▸ Given data
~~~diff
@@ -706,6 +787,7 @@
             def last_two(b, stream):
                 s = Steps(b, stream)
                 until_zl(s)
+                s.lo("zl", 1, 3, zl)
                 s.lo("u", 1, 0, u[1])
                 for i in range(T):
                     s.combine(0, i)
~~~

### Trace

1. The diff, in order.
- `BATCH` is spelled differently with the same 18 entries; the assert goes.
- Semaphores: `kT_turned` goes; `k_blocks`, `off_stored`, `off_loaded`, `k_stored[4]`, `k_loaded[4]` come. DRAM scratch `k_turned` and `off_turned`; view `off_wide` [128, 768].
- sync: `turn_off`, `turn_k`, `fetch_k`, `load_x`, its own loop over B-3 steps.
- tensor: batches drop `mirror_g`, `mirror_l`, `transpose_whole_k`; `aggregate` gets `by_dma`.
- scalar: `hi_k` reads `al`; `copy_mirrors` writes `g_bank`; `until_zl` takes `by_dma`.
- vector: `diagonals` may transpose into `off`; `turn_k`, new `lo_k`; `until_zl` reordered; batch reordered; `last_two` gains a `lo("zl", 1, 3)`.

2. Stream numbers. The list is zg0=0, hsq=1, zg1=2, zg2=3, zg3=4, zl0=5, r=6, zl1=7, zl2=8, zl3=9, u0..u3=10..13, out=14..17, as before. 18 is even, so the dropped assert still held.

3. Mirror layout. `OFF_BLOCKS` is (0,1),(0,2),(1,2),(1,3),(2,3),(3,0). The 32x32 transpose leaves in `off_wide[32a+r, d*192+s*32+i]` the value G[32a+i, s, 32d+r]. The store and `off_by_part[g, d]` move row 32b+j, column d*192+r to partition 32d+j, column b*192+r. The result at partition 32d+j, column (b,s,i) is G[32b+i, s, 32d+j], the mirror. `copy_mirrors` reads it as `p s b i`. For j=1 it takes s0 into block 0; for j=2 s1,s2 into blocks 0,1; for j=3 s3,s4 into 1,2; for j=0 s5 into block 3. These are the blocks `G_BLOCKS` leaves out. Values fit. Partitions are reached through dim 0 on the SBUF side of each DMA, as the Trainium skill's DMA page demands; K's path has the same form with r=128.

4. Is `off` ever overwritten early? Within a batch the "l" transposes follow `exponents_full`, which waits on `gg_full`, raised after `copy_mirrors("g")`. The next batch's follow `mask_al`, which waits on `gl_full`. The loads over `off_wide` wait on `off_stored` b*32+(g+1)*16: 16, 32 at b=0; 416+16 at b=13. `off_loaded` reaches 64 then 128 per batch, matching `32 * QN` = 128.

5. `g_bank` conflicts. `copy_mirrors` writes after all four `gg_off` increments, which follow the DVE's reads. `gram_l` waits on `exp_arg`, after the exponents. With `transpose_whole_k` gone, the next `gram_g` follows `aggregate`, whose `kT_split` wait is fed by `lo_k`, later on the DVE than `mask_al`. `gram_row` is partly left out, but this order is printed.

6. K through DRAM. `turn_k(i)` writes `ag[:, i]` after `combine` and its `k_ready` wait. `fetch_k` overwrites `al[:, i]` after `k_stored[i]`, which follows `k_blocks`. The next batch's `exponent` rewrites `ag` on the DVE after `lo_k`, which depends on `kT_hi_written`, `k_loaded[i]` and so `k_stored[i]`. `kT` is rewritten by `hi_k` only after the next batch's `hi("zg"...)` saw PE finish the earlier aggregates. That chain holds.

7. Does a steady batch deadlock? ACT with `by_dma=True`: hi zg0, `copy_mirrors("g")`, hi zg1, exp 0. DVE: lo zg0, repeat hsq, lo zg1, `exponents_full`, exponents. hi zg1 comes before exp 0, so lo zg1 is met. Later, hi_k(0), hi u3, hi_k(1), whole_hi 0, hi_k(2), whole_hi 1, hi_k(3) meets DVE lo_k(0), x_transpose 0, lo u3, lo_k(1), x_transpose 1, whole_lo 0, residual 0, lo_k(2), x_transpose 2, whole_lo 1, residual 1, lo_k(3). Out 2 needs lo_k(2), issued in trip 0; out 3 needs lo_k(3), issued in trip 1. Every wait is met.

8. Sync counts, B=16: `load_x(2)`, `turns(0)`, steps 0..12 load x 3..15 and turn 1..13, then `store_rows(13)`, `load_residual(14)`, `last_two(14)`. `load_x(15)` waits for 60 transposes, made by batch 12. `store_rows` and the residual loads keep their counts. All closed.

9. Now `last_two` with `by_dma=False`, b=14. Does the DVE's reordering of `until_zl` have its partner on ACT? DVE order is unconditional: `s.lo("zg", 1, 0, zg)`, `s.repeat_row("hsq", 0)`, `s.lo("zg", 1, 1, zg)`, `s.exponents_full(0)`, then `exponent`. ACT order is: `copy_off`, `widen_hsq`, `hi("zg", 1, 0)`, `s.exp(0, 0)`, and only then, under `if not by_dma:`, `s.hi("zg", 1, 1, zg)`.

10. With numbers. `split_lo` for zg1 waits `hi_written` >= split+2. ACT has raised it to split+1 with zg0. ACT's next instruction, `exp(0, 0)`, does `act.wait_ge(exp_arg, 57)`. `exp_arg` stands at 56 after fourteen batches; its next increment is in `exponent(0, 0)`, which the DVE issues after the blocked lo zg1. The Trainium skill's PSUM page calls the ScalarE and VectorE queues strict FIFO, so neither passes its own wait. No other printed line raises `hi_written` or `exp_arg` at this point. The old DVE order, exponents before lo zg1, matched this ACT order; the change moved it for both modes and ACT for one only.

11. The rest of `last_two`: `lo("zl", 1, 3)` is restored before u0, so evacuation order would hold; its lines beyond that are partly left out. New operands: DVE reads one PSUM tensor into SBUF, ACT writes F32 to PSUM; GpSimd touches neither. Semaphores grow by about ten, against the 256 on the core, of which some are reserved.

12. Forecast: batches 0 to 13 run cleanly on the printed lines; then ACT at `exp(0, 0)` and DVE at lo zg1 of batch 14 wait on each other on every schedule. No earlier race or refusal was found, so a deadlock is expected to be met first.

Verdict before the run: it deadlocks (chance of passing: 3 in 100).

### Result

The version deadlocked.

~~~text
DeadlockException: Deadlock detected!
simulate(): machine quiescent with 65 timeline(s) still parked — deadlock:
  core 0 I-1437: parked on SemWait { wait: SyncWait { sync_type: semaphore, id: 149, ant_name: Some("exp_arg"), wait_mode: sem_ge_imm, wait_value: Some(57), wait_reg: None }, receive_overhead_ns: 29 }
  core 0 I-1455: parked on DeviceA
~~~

▸ Aim of the task
If a line in the material above holds "tensor", copy it.

▸ Reply to the exercise
- tensor: batches drop `mirror_g`, `mirror_l`, `transpose_whole_k`; `aggregate` gets `by_dma`.
11. The rest of `last_two`: `lo("zl", 1, 3)` is restored before u0, so evacuation order would hold; its lines beyond that are partly left out. New operands: DVE reads one PSUM tensor into SBUF, ACT writes F32 to PSUM; GpSimd touches neither. Semaphores grow by about ten, against the 256 on the core, of which some are reserved.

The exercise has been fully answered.